Grapperhaus vertelde onder de indruk te zijn hoe de boer in Boxtel opkwam voor zijn eigen werknemers. „Terwijl er 120 ongeremde figuren je komen lastig vallen, wil je eigenlijk redden wat er te redden valt. Je zit in een situatie die enorm uit de hand kan lopen. Dan moet je op dat moment kiezen op elkaar zetten, ook al zou je anders willen. Verstand erbij houden. Maar ook oppassen dat daders zich niet tot slachtoffer gaan maken. Heel lastig, voor de boer op dat moment”, aldus de minister die zelf ook een bezoek aan de gebroeders Van Sleuwen heeft gebracht.
„Ik snap dat het heel frustrerend is om niet meteen iets te kunnen doen, terwijl je ook vindt dat het de taak is van de politie om er wél meteen iets aan te doen”, aldus Grapperhaus.
Geen armoedzaaiers
De dierenextremisten waren niet bepaald armoedzaaiers, meent de minister. „Ze kwamen met dure auto's naar Boxtel. Dit zagen we ook bij andere groeperingen in Amsterdam. Ze komen uit alle windstreken en hebben volop geld en middelen om dit te doen."
Grapperhaus snapt de emoties onder boeren, die boos waren dat de activisten voor relatief lichte vergrijpen werden aangehouden, zoals het zich niet kunnen identificeren. „Reden dat we dit deden, is omdat we deze figuren dan in ieder geval in ons systeem hadden. Veel van die figuren hebben de neiging zich op achtergrond te houden. Nu weten we ook waar ze zijn, als ze door Europa reizen.”
Business-model
De minister noemt de manier waarop activisten te werk gaan ‘een business-model’: „Als iemand mij op straat bedreigt, omdat hij vindt dat ik te dicht bij hem in de buurt kom, is dat iets anders dan dat een boer wordt bedreigd, omdat iemand anders vindt dat hij met zijn boerenbedrijf moet stoppen. Dan wordt dierenactivisme een business-model”, aldus Grapperhaus. Hij wil daarom ook toe naar zwaardere straffen voor dierenextremisten. „Zij bedreigen immers iemand met heel andere motieven voor huisvredebreuk, dan gewoon een dronken zwerver die je huis binnenloopt."
Diep ingegrepen
Volgens de minister heeft Boxtel diep ingegrepen. Ook bij de overheid. „Wij hebben gezegd dat we nu alles weer op scherp moeten zetten, zodat we meteen kunnen optreden als zoiets ook maar dreigt te gebeuren. Daarom hebben we nu ook een handelingskader, zodat iedereen weet wat-ie moet doen.”

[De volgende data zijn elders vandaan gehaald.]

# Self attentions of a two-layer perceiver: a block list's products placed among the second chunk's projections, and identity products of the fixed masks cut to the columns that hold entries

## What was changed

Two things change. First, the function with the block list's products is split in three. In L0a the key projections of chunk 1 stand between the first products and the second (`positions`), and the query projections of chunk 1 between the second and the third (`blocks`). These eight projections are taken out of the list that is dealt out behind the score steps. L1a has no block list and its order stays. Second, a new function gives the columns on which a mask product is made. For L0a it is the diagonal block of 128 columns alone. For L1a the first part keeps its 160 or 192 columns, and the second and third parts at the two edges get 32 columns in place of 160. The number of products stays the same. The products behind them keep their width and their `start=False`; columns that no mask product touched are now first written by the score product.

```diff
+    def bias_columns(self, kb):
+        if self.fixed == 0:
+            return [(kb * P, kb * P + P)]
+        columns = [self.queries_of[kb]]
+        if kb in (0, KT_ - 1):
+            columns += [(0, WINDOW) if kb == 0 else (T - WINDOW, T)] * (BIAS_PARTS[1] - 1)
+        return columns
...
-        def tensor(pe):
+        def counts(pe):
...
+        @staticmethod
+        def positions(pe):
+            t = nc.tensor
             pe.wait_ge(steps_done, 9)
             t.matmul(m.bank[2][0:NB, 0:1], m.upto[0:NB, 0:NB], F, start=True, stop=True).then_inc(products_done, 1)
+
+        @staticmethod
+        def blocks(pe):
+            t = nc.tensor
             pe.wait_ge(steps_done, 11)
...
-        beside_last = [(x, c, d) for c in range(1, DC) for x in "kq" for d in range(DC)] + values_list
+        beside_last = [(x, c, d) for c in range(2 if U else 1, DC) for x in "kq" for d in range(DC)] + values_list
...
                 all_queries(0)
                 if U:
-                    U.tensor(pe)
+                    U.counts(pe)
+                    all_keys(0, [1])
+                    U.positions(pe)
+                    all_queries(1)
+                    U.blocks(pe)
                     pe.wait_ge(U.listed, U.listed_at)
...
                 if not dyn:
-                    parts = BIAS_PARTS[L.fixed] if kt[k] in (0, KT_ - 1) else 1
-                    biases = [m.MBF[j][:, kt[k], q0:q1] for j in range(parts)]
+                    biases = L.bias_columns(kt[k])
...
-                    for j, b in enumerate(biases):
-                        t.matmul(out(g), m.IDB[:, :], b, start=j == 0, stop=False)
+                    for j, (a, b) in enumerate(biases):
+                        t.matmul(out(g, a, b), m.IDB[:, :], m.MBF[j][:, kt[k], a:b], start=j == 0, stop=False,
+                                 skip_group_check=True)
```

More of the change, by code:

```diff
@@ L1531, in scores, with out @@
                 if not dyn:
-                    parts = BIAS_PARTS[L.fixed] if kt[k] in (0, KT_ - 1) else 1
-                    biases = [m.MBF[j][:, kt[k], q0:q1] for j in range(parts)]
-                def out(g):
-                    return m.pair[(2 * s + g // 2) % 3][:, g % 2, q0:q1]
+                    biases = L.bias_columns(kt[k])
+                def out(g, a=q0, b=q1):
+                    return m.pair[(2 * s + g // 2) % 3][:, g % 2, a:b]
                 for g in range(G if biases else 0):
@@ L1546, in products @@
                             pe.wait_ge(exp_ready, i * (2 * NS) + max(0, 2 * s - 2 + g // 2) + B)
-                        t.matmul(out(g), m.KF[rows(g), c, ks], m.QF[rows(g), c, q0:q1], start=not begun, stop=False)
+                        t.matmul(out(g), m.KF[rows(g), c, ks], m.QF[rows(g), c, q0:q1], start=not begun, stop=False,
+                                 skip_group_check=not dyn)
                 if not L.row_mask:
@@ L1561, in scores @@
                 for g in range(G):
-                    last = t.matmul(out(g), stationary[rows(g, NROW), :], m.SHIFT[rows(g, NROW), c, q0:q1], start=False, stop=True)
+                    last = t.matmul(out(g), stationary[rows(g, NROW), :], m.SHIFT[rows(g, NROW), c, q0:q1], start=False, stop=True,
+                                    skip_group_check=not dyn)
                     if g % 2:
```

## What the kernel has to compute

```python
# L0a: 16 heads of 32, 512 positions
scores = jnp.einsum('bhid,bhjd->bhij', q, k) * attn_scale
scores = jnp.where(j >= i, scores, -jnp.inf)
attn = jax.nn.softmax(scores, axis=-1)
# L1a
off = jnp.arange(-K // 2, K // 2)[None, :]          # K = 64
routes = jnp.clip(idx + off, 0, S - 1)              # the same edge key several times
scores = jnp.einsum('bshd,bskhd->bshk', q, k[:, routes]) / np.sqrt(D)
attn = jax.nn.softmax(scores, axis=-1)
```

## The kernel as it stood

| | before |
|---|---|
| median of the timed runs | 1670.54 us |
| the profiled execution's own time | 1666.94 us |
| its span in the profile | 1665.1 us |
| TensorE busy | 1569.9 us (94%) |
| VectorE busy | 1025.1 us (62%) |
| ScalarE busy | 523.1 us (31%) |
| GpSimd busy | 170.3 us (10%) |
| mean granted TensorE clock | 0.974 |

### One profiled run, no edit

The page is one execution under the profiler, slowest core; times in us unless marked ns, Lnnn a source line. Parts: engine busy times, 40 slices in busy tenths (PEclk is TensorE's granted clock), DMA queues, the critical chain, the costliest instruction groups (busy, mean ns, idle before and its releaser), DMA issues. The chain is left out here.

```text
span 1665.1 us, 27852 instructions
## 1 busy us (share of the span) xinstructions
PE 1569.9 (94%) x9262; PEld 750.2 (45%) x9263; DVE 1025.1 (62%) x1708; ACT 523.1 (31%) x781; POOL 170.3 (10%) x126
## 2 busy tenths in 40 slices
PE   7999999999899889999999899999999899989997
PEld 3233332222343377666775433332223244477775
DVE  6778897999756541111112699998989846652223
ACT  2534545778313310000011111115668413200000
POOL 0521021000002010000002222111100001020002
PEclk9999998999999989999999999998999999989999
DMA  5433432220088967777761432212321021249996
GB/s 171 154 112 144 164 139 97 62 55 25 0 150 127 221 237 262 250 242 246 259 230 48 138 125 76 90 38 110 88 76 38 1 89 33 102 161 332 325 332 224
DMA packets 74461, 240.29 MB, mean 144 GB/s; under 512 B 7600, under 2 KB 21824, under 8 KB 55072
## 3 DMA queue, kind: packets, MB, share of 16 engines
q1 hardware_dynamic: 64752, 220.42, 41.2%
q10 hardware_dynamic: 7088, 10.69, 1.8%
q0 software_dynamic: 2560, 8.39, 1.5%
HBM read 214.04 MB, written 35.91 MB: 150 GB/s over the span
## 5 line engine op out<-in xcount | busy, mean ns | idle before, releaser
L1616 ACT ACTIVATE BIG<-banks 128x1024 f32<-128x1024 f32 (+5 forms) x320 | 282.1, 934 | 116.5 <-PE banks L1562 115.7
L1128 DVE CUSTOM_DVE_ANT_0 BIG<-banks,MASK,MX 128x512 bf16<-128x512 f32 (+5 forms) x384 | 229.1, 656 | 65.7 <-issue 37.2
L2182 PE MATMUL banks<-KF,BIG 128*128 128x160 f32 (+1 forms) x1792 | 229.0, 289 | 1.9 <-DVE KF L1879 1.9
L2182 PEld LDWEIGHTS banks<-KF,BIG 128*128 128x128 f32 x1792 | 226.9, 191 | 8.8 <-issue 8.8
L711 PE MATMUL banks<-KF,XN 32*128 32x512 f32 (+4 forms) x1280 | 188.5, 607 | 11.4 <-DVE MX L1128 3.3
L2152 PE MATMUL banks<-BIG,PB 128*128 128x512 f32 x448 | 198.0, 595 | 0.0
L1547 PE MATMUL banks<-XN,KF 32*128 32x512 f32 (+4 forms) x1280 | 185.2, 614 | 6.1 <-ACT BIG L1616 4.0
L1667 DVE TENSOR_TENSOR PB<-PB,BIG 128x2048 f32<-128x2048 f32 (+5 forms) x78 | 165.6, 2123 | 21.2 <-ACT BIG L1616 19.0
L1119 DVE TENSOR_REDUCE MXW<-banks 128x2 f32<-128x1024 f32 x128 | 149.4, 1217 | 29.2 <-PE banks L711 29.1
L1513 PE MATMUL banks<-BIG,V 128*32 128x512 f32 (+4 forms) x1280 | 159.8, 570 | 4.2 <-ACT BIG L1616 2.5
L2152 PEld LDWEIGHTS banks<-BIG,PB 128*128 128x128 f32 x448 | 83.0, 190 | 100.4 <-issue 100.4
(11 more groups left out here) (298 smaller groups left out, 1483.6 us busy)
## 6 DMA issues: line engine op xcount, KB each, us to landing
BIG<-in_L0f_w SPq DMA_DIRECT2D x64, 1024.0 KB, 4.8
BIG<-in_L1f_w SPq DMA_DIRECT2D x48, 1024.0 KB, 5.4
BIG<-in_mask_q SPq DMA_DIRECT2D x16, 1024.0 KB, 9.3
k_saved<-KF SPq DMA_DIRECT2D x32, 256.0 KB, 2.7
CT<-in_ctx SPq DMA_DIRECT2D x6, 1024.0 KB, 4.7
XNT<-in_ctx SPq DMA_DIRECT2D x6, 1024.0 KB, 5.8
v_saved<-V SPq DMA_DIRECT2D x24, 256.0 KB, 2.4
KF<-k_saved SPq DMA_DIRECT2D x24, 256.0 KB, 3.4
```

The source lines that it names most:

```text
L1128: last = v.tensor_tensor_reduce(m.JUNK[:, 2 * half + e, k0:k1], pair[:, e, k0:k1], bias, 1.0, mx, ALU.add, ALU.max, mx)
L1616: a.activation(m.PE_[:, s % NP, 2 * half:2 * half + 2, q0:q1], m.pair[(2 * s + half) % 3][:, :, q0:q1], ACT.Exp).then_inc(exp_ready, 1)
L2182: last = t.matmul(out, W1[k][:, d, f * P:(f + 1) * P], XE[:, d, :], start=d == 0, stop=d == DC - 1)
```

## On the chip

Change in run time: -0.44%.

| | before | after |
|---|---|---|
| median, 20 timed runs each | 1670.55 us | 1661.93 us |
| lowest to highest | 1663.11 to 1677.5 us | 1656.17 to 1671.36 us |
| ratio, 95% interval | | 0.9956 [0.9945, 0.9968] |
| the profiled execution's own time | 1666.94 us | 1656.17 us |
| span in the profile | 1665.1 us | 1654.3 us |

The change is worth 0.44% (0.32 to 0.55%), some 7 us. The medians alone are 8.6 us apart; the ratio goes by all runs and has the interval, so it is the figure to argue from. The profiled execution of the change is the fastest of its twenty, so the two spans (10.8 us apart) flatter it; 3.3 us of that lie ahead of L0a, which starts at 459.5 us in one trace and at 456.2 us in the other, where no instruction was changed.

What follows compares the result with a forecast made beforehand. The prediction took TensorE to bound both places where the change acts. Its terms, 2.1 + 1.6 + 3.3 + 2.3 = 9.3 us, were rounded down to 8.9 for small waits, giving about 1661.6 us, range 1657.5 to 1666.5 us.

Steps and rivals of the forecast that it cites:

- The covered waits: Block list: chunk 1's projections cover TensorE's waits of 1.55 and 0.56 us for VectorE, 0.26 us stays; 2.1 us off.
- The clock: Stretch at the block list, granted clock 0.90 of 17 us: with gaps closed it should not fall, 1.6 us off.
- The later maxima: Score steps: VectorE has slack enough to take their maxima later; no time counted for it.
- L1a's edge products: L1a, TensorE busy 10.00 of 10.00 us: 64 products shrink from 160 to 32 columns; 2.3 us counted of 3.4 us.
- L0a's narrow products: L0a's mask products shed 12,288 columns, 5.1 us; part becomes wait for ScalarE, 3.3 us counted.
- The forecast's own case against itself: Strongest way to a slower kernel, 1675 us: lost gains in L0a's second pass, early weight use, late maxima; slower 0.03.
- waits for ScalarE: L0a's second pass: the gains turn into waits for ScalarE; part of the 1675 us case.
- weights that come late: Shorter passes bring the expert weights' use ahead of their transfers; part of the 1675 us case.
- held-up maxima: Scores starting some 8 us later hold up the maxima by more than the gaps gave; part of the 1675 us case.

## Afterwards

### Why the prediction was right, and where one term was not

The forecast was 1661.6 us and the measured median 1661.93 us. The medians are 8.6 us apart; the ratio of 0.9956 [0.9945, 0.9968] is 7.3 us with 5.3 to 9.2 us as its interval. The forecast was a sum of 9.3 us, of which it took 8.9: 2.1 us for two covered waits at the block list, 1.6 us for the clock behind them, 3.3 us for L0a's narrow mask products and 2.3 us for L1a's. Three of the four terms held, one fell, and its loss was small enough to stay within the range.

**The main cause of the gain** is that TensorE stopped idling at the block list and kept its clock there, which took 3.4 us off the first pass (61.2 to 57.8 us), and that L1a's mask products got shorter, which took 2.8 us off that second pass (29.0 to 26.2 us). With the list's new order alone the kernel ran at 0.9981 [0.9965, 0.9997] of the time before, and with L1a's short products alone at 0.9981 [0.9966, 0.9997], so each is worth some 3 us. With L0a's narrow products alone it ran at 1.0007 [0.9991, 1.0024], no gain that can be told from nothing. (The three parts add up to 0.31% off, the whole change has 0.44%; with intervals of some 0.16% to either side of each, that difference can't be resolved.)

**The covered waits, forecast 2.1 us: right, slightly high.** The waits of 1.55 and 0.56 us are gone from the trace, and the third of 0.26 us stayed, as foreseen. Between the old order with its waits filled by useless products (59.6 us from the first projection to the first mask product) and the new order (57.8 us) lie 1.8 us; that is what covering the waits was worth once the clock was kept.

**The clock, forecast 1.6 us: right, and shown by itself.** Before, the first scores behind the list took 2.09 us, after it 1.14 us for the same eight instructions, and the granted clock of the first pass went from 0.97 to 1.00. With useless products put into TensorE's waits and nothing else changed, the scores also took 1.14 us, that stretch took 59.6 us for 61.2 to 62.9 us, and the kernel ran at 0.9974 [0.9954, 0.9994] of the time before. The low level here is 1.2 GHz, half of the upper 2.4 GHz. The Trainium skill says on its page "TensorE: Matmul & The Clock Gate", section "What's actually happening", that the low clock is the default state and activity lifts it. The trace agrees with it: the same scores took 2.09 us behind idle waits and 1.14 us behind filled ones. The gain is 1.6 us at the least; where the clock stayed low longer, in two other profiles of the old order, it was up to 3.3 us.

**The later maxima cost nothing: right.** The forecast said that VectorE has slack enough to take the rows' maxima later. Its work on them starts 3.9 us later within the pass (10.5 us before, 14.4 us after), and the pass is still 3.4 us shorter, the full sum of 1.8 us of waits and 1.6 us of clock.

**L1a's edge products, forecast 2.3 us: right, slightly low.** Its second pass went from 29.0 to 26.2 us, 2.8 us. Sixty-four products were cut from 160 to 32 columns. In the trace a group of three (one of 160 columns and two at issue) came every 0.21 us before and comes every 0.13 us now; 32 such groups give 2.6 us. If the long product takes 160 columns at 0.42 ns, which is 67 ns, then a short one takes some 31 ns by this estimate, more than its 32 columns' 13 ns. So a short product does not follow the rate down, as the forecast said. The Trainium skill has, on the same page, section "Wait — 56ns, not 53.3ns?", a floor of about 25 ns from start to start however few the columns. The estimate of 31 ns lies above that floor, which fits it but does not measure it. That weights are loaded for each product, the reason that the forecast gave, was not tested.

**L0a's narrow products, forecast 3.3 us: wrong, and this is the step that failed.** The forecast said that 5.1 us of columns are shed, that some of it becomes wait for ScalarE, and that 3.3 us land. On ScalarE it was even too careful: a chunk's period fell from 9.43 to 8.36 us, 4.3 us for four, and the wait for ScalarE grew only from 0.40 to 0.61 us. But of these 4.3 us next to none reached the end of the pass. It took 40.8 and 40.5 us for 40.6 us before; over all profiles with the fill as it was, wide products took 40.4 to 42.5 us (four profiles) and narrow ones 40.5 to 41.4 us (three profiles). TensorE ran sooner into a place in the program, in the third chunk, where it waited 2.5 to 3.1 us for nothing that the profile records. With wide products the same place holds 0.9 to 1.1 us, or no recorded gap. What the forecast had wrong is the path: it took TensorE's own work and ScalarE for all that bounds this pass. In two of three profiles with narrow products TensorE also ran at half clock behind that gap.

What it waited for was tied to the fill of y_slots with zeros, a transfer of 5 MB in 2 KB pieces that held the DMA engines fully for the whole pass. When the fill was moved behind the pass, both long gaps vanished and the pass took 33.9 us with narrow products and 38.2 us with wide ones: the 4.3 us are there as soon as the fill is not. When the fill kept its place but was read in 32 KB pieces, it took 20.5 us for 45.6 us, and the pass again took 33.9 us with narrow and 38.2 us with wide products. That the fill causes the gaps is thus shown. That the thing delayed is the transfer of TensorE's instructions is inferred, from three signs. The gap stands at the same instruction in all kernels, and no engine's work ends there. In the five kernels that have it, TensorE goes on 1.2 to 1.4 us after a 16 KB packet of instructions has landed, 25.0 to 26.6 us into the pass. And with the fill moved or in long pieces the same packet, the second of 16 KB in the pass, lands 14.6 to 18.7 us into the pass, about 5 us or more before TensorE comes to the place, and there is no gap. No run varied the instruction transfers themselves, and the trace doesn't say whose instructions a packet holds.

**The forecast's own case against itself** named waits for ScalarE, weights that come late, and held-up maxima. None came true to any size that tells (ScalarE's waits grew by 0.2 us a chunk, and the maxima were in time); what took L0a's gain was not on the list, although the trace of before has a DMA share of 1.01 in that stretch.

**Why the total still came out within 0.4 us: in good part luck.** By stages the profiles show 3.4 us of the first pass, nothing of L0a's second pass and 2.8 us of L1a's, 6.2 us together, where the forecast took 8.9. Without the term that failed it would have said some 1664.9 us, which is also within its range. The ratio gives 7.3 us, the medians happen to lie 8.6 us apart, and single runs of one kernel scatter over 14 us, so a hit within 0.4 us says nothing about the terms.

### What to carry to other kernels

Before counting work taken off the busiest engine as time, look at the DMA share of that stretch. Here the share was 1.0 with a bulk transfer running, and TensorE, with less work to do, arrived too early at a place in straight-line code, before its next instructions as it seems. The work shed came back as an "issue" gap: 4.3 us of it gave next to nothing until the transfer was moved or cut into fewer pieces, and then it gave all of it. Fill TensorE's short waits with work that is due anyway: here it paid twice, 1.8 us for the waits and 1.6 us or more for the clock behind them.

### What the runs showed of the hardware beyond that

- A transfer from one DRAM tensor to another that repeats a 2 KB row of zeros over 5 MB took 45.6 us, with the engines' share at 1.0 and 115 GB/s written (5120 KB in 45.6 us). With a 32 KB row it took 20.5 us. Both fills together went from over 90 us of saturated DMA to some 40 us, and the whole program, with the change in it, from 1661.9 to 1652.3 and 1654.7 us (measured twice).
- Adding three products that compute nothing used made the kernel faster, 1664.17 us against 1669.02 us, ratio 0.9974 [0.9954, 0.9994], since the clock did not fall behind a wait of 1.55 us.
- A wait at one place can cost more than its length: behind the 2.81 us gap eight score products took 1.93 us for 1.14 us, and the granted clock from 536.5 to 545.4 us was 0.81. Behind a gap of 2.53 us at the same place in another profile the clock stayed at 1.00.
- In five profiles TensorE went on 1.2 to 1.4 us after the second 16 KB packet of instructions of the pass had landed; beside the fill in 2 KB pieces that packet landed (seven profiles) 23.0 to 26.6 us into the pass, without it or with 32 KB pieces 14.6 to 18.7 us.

Intussen adviseert Grapperhaus boeren om camera’s op te hangen bij het bedrijf, bordjes ‘verboden toegang’ te plaatsen en hekken neer te zetten. „En als ze op je erf komen, maak opnames, noteer namen en kentekens. Zorg dat je weet wie het zijn. Als inlichtingendiensten iemand in de peiling hebben, dan hebben ze die persoon nog niet meteen te pakken, maar ze weten wel precies wat die lui doen en waar ze zijn. En ze worden feilloos gevolgd."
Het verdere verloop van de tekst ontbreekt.